Alice Springs has 1400 guest rooms, not counting the Mercure, now known as the Todd Facility, and used exclusively for COVID quarantining.

With a current 60% average occupancy that means the town has some 650 empty rooms.

But most could not be used for quarantining, and some people arriving in Alice early this week were shunted at short notice to Howard Springs in Darwin, at their great inconvenience.

Meanwhile InDaily reports that South Australia will lift its hard six-day lockdown early on Saturday night, after it was revealed in an extraordinary press conference that a “selfish” infectious person “deliberately” lied about his work at a pizza bar.

Alexander Bruce, of the hotel industry association Hospitality NT, says an expensive lesson, that may yet turn out to have fatal consequences, has been learned this week, and a “surge capacity” will be put in place.

The NT Government and the industry are coming to an agreement about that.

While the hotels can be adapted for joint tourism and quarantine use, there are significant costs.

There would need to be two completely separated staffs. The quarantine one would ideally be living on site for a number of weeks and themselves quarantining at the end of their stints.

That would include hotel and health staff, catering as well as police. Workers would be separated from their families for six to eight weeks.

Mr Bruce says at the moment staff go home every night – a risky practice.

Tourism and quarantine sections would have to be physically separated. Normal guests would feel uncomfortable or even threatened by being close to people in quarantine.

There would need to be “iron clad commitments” between the government and the industry with all systems in place and capable of being implemented at very short notice, says Mr Bruce.
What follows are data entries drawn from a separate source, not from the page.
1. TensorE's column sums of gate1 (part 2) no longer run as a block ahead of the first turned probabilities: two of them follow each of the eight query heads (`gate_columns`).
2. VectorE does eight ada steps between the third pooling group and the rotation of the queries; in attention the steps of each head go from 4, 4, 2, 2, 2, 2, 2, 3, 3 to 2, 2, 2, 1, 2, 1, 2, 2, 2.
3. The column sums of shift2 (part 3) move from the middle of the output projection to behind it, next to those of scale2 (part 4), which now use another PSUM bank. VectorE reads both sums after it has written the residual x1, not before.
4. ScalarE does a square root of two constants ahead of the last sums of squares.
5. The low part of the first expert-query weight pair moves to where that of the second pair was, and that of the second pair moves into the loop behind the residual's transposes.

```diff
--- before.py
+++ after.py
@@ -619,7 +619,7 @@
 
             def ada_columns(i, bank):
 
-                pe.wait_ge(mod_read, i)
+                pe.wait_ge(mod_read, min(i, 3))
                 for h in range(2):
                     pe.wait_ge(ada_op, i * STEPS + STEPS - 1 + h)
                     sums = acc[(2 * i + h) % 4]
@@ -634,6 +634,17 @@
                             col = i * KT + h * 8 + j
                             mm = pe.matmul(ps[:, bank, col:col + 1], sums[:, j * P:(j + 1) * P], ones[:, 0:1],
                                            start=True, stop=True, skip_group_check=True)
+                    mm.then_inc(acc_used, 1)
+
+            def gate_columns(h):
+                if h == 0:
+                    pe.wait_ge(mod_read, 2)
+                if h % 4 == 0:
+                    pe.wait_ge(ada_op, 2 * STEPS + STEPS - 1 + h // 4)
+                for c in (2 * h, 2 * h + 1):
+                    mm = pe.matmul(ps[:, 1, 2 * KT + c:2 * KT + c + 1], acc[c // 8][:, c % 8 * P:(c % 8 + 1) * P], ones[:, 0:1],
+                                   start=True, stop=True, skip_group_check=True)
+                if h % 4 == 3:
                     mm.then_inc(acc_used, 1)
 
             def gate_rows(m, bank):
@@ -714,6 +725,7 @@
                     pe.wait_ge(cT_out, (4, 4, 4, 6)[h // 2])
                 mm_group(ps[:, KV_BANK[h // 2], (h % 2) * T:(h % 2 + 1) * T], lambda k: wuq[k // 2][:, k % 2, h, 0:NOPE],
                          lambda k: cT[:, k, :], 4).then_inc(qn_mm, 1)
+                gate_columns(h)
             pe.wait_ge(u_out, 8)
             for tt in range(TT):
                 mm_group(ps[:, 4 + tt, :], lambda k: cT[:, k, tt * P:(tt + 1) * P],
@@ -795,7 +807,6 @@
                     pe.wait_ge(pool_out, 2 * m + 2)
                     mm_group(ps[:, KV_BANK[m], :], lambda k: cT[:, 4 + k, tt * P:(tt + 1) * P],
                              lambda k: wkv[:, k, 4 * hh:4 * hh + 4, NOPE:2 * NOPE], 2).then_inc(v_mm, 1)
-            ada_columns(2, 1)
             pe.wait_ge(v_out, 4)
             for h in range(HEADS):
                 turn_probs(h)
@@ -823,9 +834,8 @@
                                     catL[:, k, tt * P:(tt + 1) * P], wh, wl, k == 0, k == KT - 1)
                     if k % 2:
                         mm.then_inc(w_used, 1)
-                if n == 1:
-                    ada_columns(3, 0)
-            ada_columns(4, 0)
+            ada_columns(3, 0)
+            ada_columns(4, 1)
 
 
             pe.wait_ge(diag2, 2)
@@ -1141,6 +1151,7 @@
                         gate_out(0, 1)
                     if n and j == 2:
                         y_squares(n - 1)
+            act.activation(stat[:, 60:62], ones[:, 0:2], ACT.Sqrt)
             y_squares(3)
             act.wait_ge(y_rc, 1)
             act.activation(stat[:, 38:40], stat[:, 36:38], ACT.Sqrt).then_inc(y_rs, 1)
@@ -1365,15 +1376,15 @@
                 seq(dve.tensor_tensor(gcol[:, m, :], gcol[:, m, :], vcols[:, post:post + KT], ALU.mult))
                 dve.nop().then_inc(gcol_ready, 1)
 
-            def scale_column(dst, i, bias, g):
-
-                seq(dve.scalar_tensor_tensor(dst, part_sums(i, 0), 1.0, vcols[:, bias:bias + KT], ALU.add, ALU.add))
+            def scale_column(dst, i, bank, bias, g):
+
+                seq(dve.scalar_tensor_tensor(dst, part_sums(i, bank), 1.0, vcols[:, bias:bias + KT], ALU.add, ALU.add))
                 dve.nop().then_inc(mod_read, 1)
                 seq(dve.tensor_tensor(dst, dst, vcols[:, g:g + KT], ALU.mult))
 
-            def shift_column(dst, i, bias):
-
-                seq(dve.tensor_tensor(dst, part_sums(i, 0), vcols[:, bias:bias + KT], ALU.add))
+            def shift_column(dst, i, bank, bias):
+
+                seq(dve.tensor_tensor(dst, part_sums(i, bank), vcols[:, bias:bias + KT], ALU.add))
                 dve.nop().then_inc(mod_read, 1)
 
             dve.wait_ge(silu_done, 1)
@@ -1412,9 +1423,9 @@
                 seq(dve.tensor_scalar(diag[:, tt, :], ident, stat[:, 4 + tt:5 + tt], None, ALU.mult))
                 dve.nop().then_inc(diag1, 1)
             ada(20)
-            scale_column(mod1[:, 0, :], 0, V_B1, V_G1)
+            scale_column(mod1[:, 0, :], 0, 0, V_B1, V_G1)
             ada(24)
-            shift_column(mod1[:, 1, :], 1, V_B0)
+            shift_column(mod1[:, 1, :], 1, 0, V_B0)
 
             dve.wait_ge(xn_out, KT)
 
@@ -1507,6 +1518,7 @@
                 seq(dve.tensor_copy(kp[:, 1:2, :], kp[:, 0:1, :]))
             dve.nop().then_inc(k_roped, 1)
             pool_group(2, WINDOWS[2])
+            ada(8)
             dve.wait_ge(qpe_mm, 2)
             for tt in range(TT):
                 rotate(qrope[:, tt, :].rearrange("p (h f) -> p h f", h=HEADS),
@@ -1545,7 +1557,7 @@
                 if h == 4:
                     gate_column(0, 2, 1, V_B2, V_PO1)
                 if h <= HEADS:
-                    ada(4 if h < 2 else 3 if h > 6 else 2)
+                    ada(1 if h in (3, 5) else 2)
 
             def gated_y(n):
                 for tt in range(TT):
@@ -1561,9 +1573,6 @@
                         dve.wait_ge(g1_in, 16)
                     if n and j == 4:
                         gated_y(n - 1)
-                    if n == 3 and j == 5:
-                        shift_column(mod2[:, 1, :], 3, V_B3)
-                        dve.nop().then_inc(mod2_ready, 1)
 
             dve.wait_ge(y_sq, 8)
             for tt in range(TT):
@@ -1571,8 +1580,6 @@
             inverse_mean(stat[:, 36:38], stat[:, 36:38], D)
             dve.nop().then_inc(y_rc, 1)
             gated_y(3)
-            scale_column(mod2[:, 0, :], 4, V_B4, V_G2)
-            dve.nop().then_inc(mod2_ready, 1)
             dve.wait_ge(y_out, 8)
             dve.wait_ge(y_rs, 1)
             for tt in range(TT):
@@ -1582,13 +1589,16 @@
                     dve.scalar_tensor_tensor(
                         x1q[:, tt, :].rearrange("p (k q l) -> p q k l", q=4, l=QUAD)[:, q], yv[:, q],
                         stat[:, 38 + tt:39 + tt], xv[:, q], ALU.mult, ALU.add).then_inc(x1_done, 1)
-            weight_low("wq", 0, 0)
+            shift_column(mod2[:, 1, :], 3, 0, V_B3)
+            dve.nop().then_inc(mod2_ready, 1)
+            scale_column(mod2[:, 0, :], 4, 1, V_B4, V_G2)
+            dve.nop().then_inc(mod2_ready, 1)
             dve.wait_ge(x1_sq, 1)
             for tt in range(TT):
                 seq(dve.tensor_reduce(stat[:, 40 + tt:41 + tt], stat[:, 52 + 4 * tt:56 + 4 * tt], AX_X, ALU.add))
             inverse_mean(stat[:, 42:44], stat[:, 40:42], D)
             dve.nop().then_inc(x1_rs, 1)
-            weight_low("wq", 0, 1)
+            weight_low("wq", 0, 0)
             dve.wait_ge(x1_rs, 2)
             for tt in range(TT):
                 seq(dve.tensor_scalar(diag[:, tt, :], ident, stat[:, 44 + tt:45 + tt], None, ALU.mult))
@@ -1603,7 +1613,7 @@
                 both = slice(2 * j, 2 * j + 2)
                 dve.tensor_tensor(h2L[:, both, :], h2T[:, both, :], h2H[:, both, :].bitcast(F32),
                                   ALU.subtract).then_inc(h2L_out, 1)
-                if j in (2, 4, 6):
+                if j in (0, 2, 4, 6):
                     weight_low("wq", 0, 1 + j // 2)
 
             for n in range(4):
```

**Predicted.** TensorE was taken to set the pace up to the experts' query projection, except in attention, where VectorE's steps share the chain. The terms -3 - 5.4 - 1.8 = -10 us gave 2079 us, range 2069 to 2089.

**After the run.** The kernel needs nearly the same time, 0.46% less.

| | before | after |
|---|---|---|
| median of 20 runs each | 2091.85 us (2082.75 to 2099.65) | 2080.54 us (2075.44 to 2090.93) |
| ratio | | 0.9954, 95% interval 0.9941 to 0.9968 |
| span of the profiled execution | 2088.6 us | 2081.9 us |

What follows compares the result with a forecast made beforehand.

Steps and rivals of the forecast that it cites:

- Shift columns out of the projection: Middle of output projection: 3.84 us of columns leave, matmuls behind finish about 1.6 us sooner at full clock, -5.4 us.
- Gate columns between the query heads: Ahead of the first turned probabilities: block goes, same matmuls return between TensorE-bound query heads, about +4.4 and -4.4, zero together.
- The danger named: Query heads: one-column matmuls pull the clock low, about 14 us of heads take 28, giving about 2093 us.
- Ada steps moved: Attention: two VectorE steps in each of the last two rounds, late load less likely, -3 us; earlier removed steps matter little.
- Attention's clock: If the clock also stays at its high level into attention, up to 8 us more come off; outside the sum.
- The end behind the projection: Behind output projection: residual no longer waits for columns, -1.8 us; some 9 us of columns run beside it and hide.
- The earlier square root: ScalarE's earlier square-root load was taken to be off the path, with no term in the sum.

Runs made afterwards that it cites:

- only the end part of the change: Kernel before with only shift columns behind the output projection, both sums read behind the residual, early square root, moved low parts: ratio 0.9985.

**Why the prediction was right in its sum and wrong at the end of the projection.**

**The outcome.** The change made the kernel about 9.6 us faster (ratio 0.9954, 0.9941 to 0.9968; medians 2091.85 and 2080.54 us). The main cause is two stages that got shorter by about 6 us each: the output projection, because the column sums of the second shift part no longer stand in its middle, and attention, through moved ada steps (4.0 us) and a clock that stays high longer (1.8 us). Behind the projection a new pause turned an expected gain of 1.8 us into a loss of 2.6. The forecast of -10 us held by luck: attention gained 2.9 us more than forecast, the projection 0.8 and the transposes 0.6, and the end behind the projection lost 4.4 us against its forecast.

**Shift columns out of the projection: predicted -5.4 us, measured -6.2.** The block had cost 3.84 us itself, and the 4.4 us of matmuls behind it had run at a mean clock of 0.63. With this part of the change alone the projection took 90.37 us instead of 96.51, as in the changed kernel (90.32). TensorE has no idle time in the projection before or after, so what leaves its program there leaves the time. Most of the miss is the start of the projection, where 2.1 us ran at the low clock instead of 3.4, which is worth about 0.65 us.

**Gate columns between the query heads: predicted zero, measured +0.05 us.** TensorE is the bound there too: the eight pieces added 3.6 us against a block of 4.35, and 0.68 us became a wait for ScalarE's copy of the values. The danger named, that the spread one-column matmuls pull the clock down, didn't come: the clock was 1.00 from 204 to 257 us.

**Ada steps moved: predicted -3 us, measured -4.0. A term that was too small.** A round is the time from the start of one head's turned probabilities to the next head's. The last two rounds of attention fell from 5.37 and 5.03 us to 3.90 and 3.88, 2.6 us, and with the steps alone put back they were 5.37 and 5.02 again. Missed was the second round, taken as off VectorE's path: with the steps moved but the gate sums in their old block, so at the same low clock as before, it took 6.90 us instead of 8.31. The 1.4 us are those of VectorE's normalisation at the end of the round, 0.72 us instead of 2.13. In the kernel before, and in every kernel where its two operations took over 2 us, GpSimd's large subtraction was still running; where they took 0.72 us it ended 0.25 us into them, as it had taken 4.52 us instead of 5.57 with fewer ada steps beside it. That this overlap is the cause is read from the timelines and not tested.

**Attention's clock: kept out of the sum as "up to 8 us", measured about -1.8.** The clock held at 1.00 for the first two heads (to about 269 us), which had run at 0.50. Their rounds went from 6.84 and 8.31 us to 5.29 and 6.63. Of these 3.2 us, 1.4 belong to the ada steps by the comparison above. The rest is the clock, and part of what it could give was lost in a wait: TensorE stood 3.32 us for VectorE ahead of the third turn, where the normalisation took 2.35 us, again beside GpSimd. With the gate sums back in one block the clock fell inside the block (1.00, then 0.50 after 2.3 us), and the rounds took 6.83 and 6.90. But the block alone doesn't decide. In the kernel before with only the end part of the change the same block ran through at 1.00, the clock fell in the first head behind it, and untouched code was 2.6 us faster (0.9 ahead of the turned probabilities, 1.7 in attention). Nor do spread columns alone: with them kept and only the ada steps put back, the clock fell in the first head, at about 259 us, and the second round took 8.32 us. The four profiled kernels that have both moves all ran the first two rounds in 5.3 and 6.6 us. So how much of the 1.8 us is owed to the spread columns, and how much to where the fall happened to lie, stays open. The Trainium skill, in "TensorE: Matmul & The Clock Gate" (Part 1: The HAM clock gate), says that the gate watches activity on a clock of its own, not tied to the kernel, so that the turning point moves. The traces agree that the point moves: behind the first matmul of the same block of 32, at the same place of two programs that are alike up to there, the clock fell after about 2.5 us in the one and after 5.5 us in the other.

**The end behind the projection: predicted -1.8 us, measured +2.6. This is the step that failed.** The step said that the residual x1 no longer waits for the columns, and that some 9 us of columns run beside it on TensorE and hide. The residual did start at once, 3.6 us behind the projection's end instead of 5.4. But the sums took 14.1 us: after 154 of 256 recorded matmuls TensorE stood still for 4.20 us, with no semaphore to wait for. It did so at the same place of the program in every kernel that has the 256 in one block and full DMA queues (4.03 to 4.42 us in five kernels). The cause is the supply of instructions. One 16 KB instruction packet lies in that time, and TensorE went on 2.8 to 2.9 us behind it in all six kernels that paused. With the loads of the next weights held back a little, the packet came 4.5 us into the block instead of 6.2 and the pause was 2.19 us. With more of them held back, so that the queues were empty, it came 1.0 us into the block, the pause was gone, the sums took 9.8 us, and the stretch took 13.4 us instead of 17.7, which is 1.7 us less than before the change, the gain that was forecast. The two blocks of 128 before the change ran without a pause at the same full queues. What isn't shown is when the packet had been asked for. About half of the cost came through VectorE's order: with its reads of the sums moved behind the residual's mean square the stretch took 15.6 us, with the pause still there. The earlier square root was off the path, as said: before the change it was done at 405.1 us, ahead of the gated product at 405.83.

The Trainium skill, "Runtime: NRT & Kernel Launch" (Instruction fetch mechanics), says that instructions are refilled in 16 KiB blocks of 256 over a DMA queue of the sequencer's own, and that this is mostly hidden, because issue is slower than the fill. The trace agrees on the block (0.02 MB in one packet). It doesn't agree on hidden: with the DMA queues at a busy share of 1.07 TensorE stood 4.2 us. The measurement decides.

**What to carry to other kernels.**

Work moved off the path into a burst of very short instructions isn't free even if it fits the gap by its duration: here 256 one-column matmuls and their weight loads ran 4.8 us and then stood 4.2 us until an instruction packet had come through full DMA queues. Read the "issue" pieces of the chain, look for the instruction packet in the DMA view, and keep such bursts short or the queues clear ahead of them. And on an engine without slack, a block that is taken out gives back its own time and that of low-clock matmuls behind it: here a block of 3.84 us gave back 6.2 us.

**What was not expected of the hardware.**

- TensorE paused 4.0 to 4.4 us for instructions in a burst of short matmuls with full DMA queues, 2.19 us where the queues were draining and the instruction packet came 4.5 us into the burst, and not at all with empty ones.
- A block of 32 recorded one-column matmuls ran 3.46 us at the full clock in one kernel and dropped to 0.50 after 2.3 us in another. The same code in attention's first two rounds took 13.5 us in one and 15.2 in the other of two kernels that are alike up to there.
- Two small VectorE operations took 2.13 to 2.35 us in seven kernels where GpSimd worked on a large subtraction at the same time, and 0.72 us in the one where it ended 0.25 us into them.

None of that was the case in Alice Springs earlier this week, notwithstanding the fact that the virus has been around for close to a year.

Transport was also a problem, with people catching taxis from the airport to go home this week.

Mr Bruce says taxis are heavily used by Aboriginal people who are regarded as among the most vulnerable in the population.

Hotels became hotspots, to the detriment of their reputations, due to no fault of their own, simply by following government instructions.

“They were named and shamed for participating in good faith,” says Mr Bruce.

Quarantine operations may need to take on a military character to be effective.

Meanwhile Tourism Central Australia at its AGM passed a constitution change to include a representative from Barkly Regional Council on the board, and endorsed its Tourism Priority Action Plan.

Patrick Bedford remained the chairperson but there are now faces on the board: Nova Pomare (Angkerle Atwatye / Standley Chasm), Andrea Lehman (Outback Ballooning), David White (Voyages Indigenous Tourism Australia), Karl Bajzik (Yuba Napa Gallery), Mark Swindells (Uluru Segways and Uluru Audio Tours), Steven Baldwin (Outback Caravan Park Tennant Creek), Merrilyn Spencer, Nick Prus and Kassi Fleming (private members), Mayor Jeffery McLaughlin (Barkly Regional Council), Robert Jennings (Alice Springs Town Council), Jill Catchlove (Parks and Wildlife) and John Di Maria (Tourism Northern Territory).